What you have to do:
Report each line from the records where the string "mult" turns up.

[Records contained in a dataset]
··········

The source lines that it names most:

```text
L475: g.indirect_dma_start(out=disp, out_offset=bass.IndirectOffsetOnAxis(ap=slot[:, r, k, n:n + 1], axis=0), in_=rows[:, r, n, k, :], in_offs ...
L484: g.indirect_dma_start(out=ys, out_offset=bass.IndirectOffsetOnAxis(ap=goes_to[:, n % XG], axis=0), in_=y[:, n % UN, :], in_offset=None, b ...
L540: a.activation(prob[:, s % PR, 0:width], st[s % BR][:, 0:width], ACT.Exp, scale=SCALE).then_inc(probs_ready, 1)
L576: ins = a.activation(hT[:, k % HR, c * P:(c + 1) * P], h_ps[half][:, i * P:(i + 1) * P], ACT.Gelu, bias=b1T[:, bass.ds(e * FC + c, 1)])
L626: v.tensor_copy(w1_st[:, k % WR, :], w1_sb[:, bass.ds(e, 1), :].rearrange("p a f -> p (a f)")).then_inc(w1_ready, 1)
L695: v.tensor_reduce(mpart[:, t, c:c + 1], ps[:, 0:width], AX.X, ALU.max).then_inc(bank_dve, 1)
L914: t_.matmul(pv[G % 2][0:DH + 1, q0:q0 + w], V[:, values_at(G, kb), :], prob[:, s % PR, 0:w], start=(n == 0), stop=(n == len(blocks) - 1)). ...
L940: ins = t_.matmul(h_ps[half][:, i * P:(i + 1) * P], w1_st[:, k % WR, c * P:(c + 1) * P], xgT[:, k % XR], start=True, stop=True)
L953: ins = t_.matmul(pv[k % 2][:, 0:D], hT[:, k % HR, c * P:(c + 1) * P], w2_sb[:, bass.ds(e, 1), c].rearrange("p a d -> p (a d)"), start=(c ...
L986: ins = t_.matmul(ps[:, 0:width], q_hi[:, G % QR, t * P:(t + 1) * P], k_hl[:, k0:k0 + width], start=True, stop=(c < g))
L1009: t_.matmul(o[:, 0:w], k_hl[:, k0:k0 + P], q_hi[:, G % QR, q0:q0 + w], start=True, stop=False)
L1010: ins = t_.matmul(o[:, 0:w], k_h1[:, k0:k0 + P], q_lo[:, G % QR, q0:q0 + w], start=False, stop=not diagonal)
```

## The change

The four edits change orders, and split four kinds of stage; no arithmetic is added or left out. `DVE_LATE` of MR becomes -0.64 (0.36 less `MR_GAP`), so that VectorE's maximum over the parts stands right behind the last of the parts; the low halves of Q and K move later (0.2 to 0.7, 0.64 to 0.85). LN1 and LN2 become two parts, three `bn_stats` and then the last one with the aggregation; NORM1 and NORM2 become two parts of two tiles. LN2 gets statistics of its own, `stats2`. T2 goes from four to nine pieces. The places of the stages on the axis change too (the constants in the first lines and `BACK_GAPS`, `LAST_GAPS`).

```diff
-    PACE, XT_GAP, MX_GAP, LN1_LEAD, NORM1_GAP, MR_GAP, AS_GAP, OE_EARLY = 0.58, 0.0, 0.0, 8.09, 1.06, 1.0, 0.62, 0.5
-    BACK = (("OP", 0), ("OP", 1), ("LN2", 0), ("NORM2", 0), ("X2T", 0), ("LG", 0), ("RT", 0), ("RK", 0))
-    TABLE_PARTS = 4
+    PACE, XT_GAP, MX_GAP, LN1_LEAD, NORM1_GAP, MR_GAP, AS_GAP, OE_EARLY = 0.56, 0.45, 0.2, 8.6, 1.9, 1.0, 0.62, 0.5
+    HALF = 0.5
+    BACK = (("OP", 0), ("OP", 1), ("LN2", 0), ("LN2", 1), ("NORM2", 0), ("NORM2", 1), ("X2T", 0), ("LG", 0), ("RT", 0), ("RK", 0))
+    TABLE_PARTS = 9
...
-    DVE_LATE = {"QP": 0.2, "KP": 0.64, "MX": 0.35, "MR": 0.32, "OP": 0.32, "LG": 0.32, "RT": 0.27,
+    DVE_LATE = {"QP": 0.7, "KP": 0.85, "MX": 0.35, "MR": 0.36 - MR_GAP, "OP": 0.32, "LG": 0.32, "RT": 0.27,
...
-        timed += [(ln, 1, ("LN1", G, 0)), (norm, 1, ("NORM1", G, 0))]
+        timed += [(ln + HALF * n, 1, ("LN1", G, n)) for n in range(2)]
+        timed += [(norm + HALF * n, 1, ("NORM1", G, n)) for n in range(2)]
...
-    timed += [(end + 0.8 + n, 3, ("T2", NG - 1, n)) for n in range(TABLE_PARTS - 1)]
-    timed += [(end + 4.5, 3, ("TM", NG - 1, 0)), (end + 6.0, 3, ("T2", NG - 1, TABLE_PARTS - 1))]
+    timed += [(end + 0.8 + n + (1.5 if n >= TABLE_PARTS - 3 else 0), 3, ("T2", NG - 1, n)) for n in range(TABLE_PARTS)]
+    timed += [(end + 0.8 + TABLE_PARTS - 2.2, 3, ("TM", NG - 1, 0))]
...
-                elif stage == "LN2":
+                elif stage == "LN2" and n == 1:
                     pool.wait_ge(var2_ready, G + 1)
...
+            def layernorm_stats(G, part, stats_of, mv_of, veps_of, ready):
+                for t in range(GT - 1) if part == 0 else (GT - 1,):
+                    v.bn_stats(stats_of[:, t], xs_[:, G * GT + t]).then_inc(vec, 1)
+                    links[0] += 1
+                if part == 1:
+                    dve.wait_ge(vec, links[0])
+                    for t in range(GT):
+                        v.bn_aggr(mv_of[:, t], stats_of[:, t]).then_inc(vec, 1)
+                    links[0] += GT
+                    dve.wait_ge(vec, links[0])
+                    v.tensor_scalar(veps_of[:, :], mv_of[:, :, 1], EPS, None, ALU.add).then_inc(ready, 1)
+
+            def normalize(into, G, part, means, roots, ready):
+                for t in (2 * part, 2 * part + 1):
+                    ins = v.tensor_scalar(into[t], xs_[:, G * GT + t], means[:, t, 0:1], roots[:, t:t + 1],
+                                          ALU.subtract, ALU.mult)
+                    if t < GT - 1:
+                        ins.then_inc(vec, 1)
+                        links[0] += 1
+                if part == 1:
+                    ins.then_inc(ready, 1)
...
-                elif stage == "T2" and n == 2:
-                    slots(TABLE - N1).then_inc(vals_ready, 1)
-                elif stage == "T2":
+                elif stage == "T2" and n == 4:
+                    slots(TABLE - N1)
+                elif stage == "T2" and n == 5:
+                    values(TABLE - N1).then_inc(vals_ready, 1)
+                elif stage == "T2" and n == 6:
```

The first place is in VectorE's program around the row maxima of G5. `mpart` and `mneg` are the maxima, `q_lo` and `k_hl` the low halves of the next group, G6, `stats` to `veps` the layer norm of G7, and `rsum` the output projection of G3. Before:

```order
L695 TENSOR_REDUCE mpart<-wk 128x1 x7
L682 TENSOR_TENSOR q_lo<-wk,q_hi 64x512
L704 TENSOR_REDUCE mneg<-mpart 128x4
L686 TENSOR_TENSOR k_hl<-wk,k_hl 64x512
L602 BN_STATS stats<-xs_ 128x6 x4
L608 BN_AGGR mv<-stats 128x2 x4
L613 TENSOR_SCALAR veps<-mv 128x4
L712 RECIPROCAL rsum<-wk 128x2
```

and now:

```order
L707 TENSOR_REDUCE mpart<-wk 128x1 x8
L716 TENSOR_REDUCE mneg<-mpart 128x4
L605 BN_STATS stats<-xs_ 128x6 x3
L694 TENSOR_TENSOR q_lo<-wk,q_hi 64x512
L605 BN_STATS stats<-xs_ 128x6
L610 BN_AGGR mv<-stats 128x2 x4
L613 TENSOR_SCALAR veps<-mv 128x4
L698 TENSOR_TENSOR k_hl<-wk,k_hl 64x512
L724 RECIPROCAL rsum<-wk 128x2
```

··········

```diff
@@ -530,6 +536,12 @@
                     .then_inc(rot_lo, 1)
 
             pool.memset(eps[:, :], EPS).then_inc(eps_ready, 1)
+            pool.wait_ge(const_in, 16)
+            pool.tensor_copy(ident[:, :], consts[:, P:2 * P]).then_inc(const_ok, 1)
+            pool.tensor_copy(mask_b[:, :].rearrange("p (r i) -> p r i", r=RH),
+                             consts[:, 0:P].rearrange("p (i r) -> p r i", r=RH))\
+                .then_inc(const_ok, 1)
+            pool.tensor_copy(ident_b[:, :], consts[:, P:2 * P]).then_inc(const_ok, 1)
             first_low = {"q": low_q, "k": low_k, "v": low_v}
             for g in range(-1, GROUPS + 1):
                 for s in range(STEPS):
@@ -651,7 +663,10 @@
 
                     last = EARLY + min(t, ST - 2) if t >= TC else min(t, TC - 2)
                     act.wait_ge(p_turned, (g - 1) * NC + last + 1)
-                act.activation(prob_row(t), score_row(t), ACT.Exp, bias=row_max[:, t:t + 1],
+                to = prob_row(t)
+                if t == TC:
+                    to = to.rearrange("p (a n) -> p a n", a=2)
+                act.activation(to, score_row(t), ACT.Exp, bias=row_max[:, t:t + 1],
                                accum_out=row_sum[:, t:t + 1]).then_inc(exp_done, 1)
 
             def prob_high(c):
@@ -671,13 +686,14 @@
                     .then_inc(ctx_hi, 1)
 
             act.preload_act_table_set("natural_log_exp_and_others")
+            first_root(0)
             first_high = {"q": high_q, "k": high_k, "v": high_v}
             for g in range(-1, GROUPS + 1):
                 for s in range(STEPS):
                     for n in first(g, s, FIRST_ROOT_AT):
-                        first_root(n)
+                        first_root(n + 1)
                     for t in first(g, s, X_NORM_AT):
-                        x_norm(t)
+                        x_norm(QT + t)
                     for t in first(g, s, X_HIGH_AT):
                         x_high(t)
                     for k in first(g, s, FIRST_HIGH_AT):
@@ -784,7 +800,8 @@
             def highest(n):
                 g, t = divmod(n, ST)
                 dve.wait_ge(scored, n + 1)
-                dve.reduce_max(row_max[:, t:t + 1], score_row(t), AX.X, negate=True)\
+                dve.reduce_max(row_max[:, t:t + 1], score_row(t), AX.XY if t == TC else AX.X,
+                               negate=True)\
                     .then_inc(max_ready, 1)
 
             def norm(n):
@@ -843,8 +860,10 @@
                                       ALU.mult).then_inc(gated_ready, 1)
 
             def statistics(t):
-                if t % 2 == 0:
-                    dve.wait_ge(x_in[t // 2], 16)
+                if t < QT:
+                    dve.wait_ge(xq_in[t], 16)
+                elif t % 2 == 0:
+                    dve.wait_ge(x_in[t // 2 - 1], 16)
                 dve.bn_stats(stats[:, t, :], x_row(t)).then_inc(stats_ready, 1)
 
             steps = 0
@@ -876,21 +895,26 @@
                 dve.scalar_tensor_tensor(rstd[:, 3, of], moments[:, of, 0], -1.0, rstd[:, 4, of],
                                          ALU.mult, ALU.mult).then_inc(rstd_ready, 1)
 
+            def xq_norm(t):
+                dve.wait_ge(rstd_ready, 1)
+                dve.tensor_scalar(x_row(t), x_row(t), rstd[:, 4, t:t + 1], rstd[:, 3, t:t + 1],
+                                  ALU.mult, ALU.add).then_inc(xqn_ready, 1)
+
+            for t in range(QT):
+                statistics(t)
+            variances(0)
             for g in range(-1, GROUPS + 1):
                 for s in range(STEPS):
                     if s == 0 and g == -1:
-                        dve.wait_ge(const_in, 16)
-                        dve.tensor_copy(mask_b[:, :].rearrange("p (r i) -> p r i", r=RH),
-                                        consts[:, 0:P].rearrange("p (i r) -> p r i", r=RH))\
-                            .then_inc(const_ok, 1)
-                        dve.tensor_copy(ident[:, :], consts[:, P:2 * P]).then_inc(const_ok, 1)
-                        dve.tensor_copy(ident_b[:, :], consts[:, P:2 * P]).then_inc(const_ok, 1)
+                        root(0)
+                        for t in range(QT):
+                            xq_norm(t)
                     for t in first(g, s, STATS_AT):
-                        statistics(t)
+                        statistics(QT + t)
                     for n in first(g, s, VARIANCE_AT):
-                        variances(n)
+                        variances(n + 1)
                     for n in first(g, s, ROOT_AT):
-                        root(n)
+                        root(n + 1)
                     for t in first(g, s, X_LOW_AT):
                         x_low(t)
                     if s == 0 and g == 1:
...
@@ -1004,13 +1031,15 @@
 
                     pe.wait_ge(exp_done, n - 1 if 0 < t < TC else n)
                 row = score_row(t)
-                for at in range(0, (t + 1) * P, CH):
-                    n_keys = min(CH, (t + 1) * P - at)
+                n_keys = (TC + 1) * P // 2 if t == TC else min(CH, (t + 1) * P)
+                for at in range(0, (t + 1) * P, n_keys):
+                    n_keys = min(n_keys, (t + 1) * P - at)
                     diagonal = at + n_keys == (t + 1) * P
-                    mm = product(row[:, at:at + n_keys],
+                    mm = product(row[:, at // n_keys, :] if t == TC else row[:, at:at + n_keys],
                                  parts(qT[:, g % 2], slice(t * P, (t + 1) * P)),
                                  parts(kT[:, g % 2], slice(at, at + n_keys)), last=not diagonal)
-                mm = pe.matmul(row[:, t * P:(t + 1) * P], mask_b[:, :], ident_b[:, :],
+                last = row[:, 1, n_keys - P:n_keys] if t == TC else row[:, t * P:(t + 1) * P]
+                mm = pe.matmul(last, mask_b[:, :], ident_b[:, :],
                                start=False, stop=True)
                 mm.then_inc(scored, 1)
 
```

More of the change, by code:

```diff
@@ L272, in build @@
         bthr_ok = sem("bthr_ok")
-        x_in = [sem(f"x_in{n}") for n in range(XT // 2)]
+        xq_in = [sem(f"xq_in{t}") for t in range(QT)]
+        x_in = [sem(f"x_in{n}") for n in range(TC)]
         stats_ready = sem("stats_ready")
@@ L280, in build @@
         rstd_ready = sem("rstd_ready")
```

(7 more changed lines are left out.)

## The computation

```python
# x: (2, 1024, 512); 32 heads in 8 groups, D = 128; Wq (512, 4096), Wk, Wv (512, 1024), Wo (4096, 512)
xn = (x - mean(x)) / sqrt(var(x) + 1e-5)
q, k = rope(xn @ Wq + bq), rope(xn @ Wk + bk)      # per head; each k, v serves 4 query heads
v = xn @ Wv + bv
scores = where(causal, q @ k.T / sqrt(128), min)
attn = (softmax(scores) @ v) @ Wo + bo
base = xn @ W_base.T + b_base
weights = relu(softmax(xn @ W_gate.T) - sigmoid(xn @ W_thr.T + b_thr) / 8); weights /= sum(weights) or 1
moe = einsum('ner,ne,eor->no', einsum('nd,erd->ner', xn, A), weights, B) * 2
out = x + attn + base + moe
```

··········

Answer for the task:
+                                          ALU.subtract, ALU.mult)
                                       ALU.mult).then_inc(gated_ready, 1)
                                          ALU.mult, ALU.mult).then_inc(rstd_ready, 1)
+                                  ALU.mult, ALU.add).then_inc(xqn_ready, 1)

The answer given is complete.